Dream Night at Emmys for a Special Fan of TV

As television celebrities sashay into the Shrine Auditorium for tonight’s Emmy Awards ceremony, 16-year-old Jillian Totten will be living a dream come true. She will be sashaying with them.

Adorned in a sleek, open-backed designer dress, Jillian will take her $200 seat for the ceremony in Los Angeles and then mingle with the stars at the post-awards party.

For at least this weekend, the television fan from Atlanta can forget the hospital and clinics where an arsenal of medical instruments help her struggle for breath.

Jillian has cystic fibrosis, a genetic disorder that leaves patients fighting for air and battling serious infections. The illness has no cure and its symptoms are debilitating.

While hospitalized for most of last year, Jillian applied to the Starlight Children’s Foundation--a nonprofit group that grants wishes to children with serious illnesses--asking to attend an awards ceremony.

About a month ago, the group informed her that she, her mom and her mom’s partner would be heading to the Emmys.

Since then, Jillian has tasted a little of the fame that TV stars experience. Friends closely monitored articles about her trip in the local newspaper. Strangers approached her in the hospital about the ceremony. On Friday, TV cameras saw her off at the Atlanta airport.

“It’s a lot of fun,” Jillian said Saturday morning, lounging on her hotel room bed next to her mother. “I feel special.”

The pampering began last month with a trip to the famous designer Nicole Miller’s Atlanta boutique. Greeted by Miller, Jillian had the pick of the shop. After sampling from the designer’s exclusive hand-beaded collection, where some dresses fetch $1,500, Jillian fell in love with a body-hugging blue rose-patterned frock. Miller donated the $600 dress.

“It’s really comfortable, not scratchy at all,” Jillian said. “Blue is my favorite color.”

On Thursday, Jillian had her nails done, a treat for most 16-year-old girls but potentially dangerous for someone with cystic fibrosis. As a beautician glued on acrylic nail extensions, Jillian wore a mask to protect her lungs from the fumes.

“I wouldn’t let her do it before,” said her mother, Claudia Schauffler, who is a respiratory therapist.

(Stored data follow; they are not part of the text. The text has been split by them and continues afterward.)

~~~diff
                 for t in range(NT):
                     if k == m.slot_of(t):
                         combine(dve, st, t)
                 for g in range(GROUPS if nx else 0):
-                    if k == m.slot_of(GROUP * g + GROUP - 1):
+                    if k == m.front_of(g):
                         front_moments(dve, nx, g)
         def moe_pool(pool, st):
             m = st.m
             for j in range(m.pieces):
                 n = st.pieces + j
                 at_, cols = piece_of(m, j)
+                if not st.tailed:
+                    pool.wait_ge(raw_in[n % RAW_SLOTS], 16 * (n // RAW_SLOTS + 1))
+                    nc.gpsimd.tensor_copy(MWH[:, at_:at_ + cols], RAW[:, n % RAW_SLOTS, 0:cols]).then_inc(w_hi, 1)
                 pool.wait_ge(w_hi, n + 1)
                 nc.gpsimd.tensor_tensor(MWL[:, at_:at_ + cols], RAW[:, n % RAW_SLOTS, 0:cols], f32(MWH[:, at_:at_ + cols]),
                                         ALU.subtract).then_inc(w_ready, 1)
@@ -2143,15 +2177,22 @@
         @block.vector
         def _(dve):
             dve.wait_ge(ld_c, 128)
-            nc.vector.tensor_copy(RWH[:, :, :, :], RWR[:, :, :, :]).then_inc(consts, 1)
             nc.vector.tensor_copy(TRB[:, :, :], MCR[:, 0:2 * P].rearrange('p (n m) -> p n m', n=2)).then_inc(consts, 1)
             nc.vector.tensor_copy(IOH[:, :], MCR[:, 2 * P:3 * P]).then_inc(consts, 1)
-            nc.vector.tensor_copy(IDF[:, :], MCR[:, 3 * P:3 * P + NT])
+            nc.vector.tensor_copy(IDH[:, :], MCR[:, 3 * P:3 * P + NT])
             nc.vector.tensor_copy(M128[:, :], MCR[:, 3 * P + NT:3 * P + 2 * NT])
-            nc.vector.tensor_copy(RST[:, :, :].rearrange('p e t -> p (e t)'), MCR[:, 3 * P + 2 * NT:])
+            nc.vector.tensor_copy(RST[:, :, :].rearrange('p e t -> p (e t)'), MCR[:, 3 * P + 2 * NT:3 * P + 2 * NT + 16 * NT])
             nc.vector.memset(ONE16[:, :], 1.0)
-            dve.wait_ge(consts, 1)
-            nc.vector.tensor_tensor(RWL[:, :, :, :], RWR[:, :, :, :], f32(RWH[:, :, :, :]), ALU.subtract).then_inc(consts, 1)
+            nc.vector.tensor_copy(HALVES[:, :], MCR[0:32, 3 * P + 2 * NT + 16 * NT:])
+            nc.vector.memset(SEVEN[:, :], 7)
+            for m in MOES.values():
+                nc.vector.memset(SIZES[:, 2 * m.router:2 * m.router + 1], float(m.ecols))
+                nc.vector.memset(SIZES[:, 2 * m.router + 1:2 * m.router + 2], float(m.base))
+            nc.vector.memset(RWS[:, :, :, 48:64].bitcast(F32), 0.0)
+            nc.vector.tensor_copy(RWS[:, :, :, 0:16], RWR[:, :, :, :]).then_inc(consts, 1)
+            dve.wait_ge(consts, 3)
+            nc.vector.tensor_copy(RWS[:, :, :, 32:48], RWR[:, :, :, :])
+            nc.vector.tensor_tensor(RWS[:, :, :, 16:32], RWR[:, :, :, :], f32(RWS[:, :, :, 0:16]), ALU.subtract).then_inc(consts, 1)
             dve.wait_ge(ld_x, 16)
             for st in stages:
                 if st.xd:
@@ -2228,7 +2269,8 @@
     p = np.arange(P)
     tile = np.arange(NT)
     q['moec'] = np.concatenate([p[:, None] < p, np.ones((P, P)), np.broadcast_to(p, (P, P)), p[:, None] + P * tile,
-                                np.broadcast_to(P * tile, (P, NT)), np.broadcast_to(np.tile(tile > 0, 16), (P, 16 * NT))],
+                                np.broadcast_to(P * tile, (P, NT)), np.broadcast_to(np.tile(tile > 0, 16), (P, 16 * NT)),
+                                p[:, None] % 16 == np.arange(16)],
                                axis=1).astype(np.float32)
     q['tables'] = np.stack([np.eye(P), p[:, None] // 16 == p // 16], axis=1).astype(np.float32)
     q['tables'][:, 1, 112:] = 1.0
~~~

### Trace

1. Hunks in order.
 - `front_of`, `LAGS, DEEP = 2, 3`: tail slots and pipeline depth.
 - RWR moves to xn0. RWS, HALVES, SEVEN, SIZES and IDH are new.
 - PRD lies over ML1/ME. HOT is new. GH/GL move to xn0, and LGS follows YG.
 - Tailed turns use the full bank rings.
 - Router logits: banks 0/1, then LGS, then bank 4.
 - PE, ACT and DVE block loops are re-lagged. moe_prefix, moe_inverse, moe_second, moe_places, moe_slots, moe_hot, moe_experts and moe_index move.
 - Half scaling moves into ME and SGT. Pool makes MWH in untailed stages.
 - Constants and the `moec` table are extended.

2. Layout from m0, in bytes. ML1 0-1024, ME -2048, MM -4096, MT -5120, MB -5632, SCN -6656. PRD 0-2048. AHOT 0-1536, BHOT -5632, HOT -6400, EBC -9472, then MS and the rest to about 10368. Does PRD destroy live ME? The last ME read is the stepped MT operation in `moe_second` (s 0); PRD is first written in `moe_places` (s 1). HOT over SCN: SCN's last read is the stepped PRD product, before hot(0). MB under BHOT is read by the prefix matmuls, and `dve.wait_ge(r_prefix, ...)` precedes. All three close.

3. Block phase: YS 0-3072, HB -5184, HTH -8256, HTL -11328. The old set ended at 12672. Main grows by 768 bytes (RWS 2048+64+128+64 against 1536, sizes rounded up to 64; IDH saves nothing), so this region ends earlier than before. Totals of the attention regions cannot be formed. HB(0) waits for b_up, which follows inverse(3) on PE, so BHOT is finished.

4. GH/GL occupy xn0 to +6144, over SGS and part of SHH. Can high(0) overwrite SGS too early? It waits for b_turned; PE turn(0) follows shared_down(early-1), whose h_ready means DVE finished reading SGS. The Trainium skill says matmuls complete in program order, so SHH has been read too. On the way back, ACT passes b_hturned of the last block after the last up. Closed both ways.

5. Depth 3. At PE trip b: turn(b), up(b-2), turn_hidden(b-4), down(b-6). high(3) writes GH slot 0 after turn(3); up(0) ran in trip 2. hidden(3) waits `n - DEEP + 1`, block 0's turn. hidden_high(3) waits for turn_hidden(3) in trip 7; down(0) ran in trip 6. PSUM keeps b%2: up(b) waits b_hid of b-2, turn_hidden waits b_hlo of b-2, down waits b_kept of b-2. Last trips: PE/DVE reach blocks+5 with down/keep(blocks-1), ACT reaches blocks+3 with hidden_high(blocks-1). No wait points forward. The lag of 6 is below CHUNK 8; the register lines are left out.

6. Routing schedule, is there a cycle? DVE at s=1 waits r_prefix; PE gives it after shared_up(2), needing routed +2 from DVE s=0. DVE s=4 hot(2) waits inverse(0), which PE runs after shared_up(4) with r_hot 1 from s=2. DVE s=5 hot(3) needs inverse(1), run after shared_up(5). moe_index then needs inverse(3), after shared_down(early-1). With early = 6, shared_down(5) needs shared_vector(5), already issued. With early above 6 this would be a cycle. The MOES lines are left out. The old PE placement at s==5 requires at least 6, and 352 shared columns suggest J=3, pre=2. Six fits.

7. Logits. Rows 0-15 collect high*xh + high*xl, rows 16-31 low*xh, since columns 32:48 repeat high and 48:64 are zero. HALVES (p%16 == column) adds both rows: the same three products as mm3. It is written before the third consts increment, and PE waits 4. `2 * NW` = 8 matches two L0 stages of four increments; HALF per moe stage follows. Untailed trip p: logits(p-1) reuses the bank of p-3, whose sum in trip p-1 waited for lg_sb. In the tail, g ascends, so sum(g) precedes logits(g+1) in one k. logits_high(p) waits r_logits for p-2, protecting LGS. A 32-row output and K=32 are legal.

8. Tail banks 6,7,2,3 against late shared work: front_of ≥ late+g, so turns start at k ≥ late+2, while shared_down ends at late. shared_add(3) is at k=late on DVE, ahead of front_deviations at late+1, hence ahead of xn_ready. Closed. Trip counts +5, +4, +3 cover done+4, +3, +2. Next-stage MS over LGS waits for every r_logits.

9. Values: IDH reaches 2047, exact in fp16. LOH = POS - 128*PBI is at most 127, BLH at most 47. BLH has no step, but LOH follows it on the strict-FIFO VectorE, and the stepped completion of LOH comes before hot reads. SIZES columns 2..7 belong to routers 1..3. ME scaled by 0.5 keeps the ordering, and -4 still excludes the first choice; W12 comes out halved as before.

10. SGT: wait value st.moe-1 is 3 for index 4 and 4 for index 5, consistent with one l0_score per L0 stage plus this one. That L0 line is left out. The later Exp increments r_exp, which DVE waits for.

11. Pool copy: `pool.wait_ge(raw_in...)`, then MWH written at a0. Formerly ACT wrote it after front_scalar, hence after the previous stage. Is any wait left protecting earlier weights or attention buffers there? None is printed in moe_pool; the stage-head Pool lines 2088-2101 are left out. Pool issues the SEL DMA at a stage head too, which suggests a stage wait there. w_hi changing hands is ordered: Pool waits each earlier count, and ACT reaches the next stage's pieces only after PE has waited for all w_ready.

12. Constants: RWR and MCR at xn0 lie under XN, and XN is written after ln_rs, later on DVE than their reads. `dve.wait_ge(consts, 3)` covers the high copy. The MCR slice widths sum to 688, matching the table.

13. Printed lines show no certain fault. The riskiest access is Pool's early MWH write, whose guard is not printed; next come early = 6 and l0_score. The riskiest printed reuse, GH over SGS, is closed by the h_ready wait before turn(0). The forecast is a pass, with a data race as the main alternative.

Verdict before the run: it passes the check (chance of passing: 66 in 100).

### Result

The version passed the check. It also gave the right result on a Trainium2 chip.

But Jillian’s star treatment will reach a climax today when, after breakfast in Santa Monica, she will head for Jose Eber’s Beverly Hills salon. There, Maurice will ensure that her hairstyle is de rigueur, while Arnell will add the finishing touches to her makeup.

She and her mom will then head for the Shrine. The only sign of Jillian’s illness will be the oxygen inhaler she brings along in case her air passages begin to clog.

Roughly one in every 2,000 children in the United States is born with cystic fibrosis. Although many die in childhood, recent medical breakthroughs have allowed more sufferers to reach early adulthood and live fairly normal lives.

Jillian wanted to be a dancer until her condition deteriorated two years ago and forced her to quit practicing. But she has recently found running and playing basketball a little easier, and still harbors ambitions to study physical therapy in college.

Aiming for that goal--and maintaining her bedroom shrine to “ER” star George Clooney--have eased the burden of regular hospital visits, her mother said.

“Jillian has a gift of being able to put things behind her and move on,” Schauffler said. “That year in the hospital would have devastated anyone else.”

The wish-granting also helps. The Los Angeles-based Starlight organization enables about 1,500 children every year to live out their dreams.

“These kids face a regimen of hospitalization that they can’t escape from,” said Karri Holley, a Starlight marketing and communications coordinator. “But this is something that [Jillian] will remember.”